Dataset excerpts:
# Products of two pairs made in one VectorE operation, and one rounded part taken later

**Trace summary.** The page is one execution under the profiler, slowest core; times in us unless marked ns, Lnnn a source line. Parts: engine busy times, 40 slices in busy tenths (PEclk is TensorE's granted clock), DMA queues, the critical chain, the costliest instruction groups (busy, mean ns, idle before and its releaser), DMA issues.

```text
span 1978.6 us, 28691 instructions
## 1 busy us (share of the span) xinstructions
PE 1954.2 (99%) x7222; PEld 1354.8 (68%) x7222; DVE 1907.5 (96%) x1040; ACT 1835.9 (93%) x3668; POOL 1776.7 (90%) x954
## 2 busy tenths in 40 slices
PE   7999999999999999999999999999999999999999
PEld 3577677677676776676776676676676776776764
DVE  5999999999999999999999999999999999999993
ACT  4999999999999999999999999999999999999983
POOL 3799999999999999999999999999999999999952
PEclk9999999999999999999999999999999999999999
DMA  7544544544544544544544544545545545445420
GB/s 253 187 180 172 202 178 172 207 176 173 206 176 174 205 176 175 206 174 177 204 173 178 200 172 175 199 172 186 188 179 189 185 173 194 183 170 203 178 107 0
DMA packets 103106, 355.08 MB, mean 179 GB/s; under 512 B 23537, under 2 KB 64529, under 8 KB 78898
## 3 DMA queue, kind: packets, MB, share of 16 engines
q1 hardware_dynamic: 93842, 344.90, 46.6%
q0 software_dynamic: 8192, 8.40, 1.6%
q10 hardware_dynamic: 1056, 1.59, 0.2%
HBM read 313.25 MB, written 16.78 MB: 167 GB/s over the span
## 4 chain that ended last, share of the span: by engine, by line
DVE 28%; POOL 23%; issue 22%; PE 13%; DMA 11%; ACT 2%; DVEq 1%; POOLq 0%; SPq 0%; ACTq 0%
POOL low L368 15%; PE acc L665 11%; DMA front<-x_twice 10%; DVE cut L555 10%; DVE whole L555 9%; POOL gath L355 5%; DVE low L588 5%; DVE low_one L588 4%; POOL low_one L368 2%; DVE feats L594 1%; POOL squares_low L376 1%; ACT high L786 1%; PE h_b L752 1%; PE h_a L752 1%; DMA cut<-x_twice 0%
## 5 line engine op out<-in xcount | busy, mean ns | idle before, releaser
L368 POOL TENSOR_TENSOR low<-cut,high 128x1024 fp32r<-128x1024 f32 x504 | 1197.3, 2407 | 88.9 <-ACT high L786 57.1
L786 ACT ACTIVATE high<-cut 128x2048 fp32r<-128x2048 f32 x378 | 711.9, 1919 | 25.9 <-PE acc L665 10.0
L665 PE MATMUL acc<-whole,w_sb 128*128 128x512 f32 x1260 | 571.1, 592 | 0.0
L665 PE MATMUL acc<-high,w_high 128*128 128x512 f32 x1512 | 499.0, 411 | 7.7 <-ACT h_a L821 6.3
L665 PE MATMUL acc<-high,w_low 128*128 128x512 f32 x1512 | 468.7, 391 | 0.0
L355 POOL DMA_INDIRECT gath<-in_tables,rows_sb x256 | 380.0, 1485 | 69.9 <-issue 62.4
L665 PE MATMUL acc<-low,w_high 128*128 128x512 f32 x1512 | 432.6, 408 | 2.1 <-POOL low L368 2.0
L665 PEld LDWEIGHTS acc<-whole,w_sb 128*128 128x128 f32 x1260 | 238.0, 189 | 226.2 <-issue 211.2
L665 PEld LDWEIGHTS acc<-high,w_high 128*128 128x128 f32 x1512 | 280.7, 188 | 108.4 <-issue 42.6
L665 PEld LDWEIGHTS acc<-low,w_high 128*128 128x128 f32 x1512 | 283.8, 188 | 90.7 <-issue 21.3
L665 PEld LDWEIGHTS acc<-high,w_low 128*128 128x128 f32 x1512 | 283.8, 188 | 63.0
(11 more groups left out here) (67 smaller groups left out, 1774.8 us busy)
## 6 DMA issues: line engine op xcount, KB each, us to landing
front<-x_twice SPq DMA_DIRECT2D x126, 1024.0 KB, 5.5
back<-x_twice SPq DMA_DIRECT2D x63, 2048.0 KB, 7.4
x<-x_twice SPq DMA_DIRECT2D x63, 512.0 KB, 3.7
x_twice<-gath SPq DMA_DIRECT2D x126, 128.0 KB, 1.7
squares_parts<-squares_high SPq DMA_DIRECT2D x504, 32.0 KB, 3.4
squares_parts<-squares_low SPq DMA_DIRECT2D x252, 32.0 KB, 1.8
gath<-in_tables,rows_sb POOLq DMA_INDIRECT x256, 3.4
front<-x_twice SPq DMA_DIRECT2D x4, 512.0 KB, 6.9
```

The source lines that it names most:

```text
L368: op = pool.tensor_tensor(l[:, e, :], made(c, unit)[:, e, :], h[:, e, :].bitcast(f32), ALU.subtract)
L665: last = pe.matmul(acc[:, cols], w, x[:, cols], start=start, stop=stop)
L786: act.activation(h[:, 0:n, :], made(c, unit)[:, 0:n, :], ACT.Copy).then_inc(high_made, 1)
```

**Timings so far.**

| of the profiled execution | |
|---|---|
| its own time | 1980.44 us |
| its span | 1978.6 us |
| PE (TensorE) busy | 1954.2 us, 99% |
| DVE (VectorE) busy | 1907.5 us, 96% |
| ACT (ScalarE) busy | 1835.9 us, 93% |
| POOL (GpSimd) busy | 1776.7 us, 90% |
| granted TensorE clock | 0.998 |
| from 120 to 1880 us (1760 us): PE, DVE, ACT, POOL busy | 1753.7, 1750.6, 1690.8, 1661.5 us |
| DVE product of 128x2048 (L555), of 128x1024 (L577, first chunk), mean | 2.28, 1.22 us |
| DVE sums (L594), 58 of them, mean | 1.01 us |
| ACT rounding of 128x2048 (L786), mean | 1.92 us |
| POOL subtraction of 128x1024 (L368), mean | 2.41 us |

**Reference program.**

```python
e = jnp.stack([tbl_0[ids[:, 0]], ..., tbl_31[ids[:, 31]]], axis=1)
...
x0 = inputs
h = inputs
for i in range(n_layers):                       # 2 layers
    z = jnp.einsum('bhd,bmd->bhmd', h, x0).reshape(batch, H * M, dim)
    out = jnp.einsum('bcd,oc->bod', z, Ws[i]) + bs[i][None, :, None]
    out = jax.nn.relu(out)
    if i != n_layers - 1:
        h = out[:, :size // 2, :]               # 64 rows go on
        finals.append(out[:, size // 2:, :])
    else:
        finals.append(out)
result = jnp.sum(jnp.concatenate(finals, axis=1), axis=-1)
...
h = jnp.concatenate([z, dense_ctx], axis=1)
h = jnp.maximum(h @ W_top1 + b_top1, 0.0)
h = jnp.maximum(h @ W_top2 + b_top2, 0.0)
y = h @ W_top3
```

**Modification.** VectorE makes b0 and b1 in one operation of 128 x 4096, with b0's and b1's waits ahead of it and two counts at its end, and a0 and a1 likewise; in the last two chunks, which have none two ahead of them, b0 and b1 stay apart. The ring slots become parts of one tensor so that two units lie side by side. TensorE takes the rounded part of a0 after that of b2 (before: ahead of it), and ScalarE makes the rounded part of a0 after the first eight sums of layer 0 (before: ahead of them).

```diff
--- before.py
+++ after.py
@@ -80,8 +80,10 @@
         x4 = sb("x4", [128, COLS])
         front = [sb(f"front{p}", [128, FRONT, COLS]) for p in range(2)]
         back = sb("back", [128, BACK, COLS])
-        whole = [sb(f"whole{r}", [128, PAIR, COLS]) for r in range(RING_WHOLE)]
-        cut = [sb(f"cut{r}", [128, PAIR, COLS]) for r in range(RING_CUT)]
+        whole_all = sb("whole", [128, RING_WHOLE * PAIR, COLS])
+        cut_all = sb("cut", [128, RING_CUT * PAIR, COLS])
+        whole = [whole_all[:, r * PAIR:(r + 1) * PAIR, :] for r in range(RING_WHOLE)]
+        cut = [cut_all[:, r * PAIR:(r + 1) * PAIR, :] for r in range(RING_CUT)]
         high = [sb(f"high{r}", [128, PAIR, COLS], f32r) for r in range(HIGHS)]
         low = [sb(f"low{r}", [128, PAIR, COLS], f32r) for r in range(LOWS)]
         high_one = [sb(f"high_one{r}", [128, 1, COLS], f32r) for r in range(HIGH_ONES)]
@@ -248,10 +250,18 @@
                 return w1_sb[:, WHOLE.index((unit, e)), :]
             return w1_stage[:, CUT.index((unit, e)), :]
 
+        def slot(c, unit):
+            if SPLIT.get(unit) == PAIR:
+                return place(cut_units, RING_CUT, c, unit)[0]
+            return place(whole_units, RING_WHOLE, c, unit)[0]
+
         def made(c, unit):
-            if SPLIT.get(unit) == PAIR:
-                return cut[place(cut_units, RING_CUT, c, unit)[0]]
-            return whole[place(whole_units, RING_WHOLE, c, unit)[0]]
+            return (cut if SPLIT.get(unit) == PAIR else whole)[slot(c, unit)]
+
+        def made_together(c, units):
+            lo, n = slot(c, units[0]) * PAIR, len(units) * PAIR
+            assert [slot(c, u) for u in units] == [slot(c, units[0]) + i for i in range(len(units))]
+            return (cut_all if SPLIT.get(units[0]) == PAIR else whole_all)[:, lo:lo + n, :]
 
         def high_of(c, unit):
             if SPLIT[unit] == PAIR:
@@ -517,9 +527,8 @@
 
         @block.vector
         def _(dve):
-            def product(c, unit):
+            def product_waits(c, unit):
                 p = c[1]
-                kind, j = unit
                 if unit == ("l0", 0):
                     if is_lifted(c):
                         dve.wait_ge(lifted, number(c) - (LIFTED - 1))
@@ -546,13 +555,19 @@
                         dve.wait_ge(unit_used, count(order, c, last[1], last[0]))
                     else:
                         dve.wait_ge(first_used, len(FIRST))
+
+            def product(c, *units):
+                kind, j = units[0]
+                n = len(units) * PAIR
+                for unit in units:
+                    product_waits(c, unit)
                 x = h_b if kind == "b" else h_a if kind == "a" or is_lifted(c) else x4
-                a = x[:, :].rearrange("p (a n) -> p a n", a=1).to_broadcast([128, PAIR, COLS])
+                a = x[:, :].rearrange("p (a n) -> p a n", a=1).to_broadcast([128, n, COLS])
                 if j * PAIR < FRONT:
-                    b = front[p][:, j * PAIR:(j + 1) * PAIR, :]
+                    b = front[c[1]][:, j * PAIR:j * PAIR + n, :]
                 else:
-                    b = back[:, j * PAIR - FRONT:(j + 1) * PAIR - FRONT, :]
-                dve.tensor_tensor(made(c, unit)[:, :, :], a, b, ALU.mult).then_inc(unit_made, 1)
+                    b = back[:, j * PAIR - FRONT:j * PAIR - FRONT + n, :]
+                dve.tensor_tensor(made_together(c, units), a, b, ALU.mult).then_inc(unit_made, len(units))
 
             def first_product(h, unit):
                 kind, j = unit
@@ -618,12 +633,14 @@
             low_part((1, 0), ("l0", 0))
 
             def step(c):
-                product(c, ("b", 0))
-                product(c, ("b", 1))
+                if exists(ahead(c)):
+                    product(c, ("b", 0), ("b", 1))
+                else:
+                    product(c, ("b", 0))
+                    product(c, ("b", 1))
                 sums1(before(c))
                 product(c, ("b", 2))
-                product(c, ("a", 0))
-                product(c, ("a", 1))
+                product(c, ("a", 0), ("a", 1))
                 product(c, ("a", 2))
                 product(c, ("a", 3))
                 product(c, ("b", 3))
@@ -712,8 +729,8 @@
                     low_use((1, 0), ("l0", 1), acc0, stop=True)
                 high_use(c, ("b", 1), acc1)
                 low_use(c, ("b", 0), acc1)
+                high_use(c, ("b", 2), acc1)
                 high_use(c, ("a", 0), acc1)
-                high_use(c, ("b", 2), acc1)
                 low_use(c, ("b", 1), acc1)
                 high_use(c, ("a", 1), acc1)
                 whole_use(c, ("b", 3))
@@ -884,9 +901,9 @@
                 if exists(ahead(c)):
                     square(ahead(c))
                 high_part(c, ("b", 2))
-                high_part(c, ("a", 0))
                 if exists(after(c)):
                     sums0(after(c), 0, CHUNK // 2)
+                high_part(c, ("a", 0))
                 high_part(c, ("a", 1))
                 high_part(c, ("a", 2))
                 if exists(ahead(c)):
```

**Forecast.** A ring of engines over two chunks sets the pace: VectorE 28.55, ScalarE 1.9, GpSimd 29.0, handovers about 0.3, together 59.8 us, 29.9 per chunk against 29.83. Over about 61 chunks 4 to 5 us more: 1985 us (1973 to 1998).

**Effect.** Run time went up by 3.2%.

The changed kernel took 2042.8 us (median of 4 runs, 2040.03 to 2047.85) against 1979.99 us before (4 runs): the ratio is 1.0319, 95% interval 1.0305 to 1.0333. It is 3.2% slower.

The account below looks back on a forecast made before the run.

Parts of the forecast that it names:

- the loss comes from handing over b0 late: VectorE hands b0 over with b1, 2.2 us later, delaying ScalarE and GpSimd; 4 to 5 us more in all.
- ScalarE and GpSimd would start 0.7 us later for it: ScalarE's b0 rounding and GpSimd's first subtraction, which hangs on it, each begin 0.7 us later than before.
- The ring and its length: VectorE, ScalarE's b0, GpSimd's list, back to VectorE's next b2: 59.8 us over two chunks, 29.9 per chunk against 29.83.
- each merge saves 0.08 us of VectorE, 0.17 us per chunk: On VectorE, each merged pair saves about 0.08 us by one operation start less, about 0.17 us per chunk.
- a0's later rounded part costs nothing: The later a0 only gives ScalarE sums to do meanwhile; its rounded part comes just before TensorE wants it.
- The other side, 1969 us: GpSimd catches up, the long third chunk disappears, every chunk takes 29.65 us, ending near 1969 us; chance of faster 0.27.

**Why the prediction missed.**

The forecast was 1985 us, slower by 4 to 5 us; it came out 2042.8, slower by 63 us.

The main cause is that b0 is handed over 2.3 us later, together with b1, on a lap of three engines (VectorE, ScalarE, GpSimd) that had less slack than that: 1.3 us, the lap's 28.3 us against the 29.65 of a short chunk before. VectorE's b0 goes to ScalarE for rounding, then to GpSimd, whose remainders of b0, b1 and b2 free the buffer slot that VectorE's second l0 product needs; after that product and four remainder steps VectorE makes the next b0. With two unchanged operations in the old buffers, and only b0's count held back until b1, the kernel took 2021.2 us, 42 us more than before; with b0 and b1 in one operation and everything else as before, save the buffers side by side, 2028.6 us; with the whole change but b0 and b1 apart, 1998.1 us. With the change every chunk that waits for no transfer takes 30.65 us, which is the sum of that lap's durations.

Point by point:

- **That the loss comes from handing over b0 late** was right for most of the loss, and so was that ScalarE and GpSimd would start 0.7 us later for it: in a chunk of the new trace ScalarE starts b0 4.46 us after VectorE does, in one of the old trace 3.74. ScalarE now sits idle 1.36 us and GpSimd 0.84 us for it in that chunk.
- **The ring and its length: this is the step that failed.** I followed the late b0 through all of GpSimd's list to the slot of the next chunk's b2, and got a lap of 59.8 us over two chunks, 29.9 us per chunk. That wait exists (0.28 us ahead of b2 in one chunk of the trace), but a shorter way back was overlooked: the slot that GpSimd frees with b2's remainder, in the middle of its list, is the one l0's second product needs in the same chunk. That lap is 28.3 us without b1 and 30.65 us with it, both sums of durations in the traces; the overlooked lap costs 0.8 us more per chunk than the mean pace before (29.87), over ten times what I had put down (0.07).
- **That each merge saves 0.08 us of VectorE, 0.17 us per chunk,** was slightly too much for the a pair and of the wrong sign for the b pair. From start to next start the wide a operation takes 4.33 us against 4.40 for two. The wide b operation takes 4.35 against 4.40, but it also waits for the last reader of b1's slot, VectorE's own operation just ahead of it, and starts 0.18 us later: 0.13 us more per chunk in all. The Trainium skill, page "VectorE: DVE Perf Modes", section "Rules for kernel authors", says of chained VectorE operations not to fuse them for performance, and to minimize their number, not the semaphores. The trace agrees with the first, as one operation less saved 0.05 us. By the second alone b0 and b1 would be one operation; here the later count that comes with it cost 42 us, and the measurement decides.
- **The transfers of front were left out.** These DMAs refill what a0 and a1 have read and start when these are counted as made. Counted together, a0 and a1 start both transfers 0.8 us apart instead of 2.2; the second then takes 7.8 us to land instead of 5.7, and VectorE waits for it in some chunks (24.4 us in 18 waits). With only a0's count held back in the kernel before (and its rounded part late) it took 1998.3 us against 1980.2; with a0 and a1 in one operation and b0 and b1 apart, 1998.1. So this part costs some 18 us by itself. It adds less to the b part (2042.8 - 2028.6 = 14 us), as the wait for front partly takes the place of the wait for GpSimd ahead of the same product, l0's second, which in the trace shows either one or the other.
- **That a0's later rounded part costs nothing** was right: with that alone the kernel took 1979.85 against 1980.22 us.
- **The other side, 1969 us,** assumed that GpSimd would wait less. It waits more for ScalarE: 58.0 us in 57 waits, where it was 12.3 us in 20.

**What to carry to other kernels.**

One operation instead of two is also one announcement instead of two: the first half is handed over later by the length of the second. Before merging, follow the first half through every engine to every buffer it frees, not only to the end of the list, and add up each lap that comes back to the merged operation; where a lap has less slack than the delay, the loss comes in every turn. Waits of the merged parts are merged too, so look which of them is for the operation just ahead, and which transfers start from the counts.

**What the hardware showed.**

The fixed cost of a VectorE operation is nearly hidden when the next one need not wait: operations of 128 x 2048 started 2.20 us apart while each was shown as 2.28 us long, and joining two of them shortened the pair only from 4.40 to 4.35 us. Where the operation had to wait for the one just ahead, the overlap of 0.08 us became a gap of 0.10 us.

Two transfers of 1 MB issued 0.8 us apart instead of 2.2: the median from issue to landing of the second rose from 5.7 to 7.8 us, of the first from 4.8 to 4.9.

§ PROBLEM TO WORK ON:
Using the entries, state how many of their lines hold "tenths"; give the number and no more.

§ SOLUTION TO THIS EXERCISE:
2